» Task to complete
Your answer should consist of each line below that contains the string "against".

◇ ◇ ◇

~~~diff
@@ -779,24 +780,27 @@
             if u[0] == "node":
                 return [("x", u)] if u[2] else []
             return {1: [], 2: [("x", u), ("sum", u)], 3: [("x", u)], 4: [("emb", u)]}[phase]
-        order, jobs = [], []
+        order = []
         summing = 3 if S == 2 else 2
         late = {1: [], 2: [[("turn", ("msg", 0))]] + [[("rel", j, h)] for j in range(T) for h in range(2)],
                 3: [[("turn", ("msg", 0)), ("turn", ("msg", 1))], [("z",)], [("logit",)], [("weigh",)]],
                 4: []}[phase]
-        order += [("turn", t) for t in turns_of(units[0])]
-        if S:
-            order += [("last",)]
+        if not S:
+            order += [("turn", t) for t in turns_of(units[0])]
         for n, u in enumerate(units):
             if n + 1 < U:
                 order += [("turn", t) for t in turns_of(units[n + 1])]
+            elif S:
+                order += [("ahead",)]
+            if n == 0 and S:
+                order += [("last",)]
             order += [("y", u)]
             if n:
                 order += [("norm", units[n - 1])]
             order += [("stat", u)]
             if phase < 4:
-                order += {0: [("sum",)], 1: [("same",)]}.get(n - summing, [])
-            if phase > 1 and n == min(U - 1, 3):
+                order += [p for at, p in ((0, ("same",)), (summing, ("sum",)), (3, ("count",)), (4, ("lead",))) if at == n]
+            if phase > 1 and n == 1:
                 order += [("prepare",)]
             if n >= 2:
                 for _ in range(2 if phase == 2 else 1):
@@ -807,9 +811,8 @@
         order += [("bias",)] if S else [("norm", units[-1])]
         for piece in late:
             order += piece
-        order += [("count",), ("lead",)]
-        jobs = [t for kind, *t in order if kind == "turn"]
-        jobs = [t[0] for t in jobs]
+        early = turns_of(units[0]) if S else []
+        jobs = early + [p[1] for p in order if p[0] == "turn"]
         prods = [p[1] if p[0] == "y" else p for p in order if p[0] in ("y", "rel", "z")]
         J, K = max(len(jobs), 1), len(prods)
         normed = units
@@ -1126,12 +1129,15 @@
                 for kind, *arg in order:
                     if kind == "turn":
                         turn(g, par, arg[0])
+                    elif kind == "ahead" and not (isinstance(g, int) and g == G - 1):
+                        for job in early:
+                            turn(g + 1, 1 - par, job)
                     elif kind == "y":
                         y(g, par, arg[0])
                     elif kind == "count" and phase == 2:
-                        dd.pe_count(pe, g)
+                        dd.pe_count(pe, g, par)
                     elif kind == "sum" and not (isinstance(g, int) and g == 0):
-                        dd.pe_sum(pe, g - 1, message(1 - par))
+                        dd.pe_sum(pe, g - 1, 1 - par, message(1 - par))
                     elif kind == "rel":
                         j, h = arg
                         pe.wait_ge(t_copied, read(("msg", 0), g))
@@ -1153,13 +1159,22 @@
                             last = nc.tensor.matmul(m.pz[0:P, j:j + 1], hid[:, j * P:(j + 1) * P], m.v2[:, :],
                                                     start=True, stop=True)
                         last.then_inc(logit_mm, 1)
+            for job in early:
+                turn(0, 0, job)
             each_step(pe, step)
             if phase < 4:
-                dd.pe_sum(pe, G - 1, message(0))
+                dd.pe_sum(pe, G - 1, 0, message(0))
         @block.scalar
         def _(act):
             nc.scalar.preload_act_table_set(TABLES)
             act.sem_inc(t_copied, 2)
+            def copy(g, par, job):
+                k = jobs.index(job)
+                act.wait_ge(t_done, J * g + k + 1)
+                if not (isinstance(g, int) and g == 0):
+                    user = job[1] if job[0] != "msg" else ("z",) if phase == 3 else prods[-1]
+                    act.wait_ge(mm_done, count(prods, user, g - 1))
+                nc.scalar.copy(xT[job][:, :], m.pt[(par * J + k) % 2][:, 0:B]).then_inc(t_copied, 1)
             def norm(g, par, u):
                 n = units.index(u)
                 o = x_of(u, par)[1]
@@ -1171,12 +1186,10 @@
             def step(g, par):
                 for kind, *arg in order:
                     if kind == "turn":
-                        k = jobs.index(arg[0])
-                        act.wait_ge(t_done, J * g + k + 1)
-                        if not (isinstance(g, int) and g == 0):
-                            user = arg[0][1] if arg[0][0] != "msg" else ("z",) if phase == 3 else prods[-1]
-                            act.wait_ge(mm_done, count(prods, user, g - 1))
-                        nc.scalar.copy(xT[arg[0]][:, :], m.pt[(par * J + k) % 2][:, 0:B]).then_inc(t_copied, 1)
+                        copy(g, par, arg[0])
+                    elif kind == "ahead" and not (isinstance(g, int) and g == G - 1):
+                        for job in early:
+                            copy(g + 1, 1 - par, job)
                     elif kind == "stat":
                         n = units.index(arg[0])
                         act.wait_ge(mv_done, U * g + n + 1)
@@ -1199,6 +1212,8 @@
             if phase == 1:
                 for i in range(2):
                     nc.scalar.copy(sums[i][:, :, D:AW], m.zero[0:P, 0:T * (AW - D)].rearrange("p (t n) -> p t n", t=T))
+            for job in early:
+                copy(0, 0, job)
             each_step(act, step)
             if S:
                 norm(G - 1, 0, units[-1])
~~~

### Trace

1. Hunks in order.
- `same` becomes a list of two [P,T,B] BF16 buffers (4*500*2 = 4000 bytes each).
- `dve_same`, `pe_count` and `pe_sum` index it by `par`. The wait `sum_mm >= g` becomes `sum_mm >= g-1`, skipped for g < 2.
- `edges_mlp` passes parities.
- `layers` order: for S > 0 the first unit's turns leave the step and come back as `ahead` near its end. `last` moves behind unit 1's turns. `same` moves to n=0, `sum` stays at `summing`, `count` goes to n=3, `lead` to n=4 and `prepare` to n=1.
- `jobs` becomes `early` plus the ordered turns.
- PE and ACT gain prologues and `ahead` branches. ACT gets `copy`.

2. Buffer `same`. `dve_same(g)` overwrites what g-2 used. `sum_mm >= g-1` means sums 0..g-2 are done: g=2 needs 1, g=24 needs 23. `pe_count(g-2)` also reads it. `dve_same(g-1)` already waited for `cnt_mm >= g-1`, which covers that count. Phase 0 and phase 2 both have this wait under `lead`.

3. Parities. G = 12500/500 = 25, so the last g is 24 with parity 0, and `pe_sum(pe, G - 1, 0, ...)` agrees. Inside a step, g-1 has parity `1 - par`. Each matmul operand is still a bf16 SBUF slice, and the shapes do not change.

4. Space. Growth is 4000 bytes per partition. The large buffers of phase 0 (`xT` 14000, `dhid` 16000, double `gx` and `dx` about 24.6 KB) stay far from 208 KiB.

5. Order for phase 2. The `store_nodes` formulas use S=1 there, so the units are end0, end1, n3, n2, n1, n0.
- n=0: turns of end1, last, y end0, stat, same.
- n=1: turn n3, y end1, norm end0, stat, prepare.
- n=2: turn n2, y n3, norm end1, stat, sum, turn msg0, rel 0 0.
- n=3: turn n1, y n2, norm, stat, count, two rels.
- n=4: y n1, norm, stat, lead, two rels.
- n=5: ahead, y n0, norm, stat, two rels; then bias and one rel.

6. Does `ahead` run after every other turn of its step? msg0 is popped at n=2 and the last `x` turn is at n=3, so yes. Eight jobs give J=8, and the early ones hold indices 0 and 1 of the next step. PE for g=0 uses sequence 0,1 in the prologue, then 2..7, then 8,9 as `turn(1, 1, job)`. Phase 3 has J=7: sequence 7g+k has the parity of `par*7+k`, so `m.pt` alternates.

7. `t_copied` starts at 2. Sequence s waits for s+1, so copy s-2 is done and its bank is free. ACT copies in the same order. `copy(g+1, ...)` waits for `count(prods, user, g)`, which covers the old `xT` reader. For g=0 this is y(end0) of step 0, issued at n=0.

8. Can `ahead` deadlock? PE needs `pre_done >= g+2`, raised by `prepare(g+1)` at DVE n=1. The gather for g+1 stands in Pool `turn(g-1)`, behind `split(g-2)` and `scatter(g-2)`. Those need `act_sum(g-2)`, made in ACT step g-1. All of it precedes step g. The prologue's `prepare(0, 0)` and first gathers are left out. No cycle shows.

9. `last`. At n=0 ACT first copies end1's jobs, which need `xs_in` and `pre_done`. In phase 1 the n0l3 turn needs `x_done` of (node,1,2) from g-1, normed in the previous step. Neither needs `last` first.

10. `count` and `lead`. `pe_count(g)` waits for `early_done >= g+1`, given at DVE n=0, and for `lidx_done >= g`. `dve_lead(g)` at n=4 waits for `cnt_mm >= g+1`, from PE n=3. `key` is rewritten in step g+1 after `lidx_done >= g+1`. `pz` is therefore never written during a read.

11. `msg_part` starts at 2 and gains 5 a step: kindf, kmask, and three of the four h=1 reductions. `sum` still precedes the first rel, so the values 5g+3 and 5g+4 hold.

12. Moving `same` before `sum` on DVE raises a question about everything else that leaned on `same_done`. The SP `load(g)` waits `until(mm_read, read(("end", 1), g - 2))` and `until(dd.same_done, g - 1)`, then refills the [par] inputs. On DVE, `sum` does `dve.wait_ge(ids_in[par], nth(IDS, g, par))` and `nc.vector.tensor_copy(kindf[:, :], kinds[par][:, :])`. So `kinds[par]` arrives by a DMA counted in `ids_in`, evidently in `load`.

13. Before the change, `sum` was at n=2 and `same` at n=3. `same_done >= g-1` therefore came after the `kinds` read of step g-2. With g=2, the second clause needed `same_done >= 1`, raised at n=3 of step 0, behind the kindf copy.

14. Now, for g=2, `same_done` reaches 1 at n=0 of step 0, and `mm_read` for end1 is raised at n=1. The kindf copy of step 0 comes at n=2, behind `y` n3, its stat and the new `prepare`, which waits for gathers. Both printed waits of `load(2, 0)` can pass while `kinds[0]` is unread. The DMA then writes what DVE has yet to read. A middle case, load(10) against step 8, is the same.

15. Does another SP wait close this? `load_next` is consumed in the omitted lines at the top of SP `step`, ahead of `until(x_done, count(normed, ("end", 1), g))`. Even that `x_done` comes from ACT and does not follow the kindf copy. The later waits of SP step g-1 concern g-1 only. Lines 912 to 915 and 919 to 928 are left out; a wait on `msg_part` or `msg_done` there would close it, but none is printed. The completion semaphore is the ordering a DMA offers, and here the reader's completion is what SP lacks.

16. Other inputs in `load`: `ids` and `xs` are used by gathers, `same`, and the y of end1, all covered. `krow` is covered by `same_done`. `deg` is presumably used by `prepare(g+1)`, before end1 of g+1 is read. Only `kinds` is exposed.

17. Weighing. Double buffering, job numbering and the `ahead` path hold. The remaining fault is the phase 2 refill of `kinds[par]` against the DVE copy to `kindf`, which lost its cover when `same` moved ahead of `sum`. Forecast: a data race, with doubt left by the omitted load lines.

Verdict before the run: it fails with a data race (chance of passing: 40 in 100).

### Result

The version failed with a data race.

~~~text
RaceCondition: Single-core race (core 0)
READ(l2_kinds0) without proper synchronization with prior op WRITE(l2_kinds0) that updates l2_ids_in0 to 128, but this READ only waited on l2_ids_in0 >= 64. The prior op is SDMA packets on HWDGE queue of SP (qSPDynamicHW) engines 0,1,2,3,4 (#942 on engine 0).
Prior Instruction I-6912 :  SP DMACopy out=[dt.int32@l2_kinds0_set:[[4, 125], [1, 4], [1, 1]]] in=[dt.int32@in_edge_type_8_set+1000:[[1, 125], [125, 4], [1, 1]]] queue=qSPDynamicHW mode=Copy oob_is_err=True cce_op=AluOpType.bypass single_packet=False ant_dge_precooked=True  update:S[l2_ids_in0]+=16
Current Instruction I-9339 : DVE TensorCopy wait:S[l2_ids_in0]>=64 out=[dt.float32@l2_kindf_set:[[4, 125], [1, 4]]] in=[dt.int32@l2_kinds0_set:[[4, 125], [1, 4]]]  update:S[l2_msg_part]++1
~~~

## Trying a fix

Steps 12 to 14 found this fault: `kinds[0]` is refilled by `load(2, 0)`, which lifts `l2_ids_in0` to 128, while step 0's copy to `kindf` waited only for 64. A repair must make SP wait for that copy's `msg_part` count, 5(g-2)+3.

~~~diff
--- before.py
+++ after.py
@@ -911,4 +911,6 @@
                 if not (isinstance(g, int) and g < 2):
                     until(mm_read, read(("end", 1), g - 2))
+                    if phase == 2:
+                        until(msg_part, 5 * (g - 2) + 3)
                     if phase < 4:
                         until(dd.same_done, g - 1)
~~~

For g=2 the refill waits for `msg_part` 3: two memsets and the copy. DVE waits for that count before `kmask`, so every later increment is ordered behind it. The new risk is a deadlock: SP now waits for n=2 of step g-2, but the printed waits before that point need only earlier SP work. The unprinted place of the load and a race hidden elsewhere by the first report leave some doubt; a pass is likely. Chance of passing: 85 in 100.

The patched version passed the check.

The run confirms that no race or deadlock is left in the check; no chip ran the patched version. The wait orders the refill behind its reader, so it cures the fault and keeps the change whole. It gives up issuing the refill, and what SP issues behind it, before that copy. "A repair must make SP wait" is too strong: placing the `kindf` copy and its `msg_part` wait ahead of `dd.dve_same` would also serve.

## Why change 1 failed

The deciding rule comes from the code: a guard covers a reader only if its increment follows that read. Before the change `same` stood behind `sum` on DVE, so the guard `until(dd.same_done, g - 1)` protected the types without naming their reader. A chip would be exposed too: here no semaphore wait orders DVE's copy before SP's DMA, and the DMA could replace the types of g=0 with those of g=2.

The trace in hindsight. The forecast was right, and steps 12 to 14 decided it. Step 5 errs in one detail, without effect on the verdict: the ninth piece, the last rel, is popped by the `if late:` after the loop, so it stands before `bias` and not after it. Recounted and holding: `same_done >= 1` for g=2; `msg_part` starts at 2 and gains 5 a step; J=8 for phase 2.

◇ ◇ ◇

» Response to the exercise
14. Now, for g=2, `same_done` reaches 1 at n=0 of step 0, and `mm_read` for end1 is raised at n=1. The kindf copy of step 0 comes at n=2, behind `y` n3, its stat and the new `prepare`, which waits for gathers. Both printed waits of `load(2, 0)` can pass while `kinds[0]` is unread. The DMA then writes what DVE has yet to read. A middle case, load(10) against step 8, is the same.
17. Weighing. Double buffering, job numbering and the `ahead` path hold. The remaining fault is the phase 2 refill of `kinds[par]` against the DVE copy to `kindf`, which lost its cover when `same` moved ahead of `sum`. Forecast: a data race, with doubt left by the omitted load lines.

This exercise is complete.